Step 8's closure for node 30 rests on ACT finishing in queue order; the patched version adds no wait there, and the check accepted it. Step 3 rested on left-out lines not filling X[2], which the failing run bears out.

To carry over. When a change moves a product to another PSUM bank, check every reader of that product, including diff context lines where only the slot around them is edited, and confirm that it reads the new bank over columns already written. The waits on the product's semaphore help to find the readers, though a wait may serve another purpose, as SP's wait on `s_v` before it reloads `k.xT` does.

|---|

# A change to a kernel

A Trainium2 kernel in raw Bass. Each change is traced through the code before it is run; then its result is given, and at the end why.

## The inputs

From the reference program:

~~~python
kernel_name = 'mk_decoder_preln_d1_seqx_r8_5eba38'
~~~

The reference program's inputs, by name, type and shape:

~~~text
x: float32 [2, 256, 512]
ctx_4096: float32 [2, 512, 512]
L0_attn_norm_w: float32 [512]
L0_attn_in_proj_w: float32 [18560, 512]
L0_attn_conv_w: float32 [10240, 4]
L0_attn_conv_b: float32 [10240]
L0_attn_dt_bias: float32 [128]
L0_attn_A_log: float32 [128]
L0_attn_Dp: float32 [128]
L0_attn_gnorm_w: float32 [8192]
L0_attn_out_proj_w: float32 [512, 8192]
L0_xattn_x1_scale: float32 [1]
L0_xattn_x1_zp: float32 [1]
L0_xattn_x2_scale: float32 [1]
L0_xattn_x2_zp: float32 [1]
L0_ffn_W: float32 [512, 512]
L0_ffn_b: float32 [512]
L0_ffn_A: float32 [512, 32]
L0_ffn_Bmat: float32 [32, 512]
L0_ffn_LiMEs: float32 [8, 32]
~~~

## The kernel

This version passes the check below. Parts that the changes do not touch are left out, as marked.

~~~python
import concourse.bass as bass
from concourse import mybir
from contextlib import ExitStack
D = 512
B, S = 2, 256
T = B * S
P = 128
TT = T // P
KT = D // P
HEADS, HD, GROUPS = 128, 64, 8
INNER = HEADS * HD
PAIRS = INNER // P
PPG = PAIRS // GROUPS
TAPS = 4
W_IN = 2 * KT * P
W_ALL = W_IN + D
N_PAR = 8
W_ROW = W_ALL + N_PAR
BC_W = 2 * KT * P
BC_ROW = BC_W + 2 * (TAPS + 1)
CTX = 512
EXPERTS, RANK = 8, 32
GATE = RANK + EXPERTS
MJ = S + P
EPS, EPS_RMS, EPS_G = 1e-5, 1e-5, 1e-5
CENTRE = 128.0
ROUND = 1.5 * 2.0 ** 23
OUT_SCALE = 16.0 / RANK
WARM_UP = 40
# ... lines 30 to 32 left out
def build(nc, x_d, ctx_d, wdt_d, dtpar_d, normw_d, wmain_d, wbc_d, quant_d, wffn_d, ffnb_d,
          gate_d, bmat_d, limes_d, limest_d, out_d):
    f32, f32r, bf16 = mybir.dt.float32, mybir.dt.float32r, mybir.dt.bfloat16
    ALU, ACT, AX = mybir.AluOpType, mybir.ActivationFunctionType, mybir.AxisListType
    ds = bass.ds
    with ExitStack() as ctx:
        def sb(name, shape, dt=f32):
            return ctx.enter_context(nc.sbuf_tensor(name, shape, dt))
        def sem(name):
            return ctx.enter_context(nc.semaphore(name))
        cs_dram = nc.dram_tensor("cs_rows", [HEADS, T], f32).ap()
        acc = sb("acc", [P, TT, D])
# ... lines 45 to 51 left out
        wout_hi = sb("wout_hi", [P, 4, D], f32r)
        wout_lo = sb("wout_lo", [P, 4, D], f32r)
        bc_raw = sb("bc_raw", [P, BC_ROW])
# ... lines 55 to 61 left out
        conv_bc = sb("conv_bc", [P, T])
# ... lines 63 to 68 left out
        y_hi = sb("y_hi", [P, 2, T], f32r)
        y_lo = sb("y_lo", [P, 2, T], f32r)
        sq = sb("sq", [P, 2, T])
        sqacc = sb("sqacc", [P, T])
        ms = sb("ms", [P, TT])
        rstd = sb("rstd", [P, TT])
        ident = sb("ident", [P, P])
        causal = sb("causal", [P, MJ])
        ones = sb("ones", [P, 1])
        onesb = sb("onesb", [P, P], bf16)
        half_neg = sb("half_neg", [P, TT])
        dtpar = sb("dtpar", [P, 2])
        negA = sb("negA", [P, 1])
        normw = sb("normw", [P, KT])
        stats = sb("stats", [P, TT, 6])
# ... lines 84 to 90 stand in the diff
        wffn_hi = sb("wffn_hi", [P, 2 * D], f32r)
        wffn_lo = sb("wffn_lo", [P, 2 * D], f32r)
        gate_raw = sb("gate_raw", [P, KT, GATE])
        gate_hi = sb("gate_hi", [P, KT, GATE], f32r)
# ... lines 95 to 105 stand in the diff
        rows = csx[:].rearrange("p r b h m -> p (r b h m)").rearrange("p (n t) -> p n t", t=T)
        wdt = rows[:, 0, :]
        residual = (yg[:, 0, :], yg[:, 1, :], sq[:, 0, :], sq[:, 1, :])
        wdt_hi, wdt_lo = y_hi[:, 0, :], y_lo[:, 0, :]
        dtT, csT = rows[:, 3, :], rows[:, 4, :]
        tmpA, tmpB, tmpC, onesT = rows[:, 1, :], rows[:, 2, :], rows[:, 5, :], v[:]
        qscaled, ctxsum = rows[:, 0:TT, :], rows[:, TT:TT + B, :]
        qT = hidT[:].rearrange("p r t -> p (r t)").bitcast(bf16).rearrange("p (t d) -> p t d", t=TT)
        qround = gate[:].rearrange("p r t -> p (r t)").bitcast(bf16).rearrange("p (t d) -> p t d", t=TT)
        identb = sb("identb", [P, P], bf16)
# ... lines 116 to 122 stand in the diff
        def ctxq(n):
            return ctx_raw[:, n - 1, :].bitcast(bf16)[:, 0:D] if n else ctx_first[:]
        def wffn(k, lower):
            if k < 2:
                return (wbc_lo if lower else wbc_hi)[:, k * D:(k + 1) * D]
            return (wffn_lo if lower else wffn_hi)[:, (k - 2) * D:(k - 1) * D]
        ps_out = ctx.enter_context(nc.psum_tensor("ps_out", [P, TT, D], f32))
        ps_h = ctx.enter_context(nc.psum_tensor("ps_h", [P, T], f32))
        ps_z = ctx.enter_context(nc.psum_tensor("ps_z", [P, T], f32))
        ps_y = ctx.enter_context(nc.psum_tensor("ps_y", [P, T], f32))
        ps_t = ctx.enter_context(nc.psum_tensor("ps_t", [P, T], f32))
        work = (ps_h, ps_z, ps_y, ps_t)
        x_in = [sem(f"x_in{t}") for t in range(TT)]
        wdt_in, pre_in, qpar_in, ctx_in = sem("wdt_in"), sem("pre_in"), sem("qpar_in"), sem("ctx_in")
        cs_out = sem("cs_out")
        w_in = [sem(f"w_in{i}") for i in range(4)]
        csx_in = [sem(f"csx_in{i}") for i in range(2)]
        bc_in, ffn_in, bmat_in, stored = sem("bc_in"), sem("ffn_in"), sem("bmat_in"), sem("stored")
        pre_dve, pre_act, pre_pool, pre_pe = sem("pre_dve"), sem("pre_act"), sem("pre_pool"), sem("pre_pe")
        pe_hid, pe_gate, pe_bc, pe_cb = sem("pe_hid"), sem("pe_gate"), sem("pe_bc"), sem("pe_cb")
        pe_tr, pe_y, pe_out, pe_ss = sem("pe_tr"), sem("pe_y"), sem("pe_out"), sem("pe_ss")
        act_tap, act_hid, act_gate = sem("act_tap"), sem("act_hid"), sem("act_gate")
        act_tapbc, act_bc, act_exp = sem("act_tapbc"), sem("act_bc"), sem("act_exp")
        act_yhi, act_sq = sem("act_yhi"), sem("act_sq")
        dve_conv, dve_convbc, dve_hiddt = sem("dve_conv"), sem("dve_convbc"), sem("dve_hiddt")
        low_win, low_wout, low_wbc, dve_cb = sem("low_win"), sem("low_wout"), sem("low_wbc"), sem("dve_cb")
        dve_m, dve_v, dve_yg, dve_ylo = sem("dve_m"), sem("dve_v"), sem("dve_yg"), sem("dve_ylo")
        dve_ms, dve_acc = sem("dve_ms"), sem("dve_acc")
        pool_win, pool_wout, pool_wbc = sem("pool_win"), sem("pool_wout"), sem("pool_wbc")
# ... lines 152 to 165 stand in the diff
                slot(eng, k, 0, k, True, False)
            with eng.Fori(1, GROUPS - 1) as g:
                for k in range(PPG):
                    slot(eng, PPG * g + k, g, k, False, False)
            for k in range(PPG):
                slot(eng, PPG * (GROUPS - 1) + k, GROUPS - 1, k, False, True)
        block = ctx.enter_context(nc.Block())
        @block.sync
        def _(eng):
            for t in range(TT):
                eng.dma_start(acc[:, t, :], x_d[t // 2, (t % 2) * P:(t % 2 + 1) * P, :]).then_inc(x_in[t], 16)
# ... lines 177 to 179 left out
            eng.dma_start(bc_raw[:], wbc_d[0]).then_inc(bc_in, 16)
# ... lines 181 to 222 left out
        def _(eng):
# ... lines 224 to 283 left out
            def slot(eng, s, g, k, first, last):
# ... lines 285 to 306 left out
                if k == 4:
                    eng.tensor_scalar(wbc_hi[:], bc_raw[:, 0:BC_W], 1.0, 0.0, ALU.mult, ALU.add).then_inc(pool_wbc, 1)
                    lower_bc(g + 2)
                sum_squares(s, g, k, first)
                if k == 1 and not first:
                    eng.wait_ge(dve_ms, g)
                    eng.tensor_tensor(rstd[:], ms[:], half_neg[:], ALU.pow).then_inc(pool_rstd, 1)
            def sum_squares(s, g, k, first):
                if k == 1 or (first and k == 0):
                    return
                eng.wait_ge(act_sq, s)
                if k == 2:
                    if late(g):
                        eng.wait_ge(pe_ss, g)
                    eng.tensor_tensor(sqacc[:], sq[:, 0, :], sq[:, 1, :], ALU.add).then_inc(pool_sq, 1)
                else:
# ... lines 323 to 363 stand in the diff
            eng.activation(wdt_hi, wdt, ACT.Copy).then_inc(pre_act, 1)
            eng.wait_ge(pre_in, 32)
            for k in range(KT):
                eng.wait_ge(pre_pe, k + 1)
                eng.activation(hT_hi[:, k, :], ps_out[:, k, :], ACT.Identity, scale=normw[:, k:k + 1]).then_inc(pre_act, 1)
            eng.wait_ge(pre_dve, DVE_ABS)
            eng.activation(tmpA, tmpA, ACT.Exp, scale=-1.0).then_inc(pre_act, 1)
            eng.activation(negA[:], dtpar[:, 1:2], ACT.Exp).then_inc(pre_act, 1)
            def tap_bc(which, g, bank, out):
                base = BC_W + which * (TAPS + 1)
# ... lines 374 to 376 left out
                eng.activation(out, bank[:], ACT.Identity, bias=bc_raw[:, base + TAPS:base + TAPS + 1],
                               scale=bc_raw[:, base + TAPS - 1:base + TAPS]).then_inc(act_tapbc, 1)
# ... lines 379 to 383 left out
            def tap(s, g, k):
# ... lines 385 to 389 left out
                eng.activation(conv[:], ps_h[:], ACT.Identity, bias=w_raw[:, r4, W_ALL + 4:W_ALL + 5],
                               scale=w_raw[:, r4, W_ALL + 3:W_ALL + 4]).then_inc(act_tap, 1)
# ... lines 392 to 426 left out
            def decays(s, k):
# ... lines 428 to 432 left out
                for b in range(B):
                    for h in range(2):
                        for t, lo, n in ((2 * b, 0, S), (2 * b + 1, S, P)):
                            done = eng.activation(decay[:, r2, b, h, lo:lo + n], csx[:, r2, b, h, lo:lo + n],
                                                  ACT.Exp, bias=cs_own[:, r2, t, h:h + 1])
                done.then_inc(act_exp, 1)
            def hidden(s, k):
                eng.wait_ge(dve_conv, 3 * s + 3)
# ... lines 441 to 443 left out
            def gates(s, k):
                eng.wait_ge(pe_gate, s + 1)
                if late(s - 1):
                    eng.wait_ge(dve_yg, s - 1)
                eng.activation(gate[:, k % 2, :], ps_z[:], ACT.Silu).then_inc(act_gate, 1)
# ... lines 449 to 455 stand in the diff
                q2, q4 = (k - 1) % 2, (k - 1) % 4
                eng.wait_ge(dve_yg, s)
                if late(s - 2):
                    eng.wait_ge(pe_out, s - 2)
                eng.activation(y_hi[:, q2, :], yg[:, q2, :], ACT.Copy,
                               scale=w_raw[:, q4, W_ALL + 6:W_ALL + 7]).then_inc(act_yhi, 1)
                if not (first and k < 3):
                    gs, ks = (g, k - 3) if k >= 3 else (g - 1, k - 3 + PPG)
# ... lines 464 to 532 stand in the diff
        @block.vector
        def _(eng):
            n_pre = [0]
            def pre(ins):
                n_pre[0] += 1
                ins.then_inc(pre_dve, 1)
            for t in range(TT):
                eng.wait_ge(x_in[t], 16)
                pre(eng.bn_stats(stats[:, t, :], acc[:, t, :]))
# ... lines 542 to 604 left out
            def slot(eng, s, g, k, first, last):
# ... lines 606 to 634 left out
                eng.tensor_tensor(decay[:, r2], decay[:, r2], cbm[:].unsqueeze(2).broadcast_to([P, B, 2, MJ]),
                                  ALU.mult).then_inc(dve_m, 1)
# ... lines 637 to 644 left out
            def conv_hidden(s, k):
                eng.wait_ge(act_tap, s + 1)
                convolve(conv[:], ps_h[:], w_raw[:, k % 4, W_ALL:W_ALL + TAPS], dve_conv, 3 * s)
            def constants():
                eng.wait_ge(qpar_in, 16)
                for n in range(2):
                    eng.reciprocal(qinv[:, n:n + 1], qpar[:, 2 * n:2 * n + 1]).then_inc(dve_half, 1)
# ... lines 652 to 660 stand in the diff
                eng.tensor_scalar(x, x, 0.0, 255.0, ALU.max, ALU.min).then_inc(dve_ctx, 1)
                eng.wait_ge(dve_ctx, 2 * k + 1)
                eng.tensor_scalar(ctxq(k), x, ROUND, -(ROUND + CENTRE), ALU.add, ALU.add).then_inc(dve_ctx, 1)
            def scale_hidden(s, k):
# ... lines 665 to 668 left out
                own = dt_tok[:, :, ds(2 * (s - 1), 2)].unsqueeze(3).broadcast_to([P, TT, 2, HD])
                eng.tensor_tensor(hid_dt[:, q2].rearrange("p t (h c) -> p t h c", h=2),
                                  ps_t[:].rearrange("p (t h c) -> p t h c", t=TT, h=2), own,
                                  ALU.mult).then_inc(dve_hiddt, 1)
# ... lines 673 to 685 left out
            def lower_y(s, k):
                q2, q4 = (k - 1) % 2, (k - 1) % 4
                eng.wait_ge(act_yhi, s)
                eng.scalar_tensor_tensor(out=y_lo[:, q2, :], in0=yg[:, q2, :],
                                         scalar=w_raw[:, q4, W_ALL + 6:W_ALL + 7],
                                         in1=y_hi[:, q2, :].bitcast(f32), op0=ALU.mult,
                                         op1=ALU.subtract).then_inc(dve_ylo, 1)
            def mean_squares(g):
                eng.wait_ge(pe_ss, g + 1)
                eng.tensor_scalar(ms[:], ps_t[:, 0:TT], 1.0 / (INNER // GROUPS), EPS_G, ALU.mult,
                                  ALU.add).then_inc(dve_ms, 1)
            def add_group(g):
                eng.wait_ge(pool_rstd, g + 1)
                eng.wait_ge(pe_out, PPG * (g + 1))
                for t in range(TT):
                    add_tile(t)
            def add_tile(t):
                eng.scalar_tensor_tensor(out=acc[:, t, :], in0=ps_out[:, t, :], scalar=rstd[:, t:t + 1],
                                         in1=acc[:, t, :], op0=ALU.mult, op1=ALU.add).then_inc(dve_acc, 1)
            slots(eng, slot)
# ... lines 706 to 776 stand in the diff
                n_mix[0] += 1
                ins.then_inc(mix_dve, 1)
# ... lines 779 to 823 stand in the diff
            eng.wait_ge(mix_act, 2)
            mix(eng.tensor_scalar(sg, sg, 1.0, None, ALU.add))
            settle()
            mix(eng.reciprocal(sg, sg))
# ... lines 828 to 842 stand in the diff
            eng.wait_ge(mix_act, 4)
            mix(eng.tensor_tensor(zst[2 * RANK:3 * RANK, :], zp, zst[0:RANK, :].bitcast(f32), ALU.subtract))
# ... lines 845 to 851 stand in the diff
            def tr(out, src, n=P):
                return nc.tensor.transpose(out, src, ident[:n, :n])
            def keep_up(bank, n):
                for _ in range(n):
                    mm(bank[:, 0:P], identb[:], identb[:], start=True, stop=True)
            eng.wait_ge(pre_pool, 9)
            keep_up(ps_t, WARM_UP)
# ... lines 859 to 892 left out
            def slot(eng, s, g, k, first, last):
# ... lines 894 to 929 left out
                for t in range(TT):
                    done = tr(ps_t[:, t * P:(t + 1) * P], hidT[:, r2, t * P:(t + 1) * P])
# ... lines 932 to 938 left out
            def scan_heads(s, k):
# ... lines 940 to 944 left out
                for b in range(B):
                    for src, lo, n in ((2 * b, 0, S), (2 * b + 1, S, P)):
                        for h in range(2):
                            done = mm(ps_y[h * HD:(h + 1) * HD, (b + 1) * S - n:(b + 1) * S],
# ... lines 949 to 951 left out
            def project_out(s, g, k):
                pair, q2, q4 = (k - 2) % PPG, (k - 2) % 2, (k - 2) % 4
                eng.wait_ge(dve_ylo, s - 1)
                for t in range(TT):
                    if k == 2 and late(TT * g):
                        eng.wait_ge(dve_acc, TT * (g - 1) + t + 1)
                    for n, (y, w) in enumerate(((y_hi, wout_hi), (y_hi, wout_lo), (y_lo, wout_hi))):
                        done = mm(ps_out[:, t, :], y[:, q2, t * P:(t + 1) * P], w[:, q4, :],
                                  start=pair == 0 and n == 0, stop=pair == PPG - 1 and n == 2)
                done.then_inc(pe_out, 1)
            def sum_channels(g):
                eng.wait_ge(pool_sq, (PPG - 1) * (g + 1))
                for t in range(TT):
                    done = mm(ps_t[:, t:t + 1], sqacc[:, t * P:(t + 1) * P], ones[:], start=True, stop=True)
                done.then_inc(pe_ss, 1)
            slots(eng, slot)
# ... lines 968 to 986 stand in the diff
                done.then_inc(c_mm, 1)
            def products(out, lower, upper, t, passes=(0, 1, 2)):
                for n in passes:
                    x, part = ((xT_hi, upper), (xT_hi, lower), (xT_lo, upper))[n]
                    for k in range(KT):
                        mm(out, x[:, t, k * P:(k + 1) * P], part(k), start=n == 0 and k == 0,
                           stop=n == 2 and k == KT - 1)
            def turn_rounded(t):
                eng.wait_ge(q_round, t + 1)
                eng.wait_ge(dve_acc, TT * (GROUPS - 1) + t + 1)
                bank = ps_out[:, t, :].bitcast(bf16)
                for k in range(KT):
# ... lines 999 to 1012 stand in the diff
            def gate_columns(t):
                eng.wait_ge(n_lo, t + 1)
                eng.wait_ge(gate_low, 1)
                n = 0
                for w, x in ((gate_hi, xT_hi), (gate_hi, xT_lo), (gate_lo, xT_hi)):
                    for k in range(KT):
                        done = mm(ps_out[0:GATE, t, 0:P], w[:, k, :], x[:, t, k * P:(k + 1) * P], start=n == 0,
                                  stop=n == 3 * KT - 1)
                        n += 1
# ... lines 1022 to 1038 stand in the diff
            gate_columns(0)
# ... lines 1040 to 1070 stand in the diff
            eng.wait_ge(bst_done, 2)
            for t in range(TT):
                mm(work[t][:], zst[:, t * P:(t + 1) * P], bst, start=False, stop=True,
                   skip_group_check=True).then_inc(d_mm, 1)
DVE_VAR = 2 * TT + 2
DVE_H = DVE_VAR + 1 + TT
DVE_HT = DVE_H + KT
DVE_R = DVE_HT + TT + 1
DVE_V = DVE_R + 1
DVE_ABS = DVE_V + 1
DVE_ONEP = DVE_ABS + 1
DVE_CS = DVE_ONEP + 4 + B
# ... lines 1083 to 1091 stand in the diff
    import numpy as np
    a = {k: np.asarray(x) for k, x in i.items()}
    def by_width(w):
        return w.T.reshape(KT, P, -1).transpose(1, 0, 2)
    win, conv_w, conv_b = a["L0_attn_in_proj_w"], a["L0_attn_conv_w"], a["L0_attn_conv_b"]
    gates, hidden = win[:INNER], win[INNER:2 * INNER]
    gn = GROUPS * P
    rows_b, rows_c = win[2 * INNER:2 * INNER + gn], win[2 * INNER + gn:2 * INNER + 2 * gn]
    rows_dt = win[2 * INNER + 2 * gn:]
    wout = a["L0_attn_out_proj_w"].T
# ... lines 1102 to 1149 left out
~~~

|---|

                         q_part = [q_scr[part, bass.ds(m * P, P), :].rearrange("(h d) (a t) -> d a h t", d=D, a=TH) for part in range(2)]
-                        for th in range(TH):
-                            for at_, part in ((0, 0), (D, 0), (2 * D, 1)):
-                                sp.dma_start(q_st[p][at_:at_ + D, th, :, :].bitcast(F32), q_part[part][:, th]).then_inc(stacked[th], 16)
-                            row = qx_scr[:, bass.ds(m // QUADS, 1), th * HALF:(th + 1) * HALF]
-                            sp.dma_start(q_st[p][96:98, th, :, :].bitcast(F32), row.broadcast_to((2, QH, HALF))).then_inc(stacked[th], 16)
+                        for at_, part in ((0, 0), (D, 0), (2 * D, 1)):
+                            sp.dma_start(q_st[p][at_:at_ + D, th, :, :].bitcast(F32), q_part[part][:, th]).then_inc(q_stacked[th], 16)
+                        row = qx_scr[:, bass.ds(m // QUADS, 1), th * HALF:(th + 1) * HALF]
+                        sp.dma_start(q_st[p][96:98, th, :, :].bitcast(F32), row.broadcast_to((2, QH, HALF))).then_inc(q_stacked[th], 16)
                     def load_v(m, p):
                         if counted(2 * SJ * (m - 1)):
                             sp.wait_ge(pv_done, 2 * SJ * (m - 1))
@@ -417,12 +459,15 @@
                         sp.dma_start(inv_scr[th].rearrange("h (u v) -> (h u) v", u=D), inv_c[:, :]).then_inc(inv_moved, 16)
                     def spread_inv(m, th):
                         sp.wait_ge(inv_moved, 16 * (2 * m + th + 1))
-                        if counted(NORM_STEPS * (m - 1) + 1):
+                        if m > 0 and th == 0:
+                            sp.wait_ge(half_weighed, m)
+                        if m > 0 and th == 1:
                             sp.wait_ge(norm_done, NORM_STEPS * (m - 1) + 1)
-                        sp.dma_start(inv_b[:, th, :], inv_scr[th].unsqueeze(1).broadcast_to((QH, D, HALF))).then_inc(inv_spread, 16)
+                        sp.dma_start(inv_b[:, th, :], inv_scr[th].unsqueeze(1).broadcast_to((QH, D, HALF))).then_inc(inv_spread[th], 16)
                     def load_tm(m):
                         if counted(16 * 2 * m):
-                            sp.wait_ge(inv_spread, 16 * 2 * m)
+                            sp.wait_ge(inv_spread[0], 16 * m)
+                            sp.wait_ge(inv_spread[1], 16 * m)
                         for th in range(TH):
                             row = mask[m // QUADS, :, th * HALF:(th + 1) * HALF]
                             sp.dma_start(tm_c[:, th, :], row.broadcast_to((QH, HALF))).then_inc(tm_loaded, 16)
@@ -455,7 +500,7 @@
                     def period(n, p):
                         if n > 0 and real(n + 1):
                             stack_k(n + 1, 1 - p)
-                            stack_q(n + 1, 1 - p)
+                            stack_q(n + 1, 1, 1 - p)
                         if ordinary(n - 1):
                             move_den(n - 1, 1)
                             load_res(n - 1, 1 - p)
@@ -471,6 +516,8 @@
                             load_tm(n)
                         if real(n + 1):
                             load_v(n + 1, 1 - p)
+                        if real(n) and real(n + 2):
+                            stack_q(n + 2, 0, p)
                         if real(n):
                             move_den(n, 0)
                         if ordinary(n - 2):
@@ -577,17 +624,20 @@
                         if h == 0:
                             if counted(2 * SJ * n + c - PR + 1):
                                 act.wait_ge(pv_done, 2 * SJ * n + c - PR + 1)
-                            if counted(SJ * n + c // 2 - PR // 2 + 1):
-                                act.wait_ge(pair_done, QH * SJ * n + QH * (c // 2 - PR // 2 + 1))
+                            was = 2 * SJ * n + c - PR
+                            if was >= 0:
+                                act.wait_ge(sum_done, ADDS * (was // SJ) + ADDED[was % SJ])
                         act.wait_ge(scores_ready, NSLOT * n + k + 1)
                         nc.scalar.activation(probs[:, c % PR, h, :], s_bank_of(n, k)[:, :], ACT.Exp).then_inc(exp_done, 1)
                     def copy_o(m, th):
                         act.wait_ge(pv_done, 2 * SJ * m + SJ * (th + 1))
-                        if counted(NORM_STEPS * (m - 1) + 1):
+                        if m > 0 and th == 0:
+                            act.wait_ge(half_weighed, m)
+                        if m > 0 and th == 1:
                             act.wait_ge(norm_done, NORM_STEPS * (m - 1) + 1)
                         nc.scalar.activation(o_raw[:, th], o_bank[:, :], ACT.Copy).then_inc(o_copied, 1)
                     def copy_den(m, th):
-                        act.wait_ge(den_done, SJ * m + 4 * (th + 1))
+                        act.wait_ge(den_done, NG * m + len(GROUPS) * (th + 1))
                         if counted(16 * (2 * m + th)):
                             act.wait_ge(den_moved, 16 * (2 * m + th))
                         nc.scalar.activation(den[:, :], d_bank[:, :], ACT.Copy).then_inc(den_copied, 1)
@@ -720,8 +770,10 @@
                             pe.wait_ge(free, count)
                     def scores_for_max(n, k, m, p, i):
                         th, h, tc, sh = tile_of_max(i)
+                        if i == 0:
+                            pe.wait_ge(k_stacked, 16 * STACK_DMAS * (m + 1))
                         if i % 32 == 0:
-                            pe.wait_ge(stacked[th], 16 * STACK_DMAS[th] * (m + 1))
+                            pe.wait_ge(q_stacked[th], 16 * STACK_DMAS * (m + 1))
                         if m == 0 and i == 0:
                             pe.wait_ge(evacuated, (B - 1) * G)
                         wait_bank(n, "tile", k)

|---|

WHAT TO DO: What is the number of lines in the records that contain "version"? State that number alone.

RESULT FOR THIS EXERCISE: 2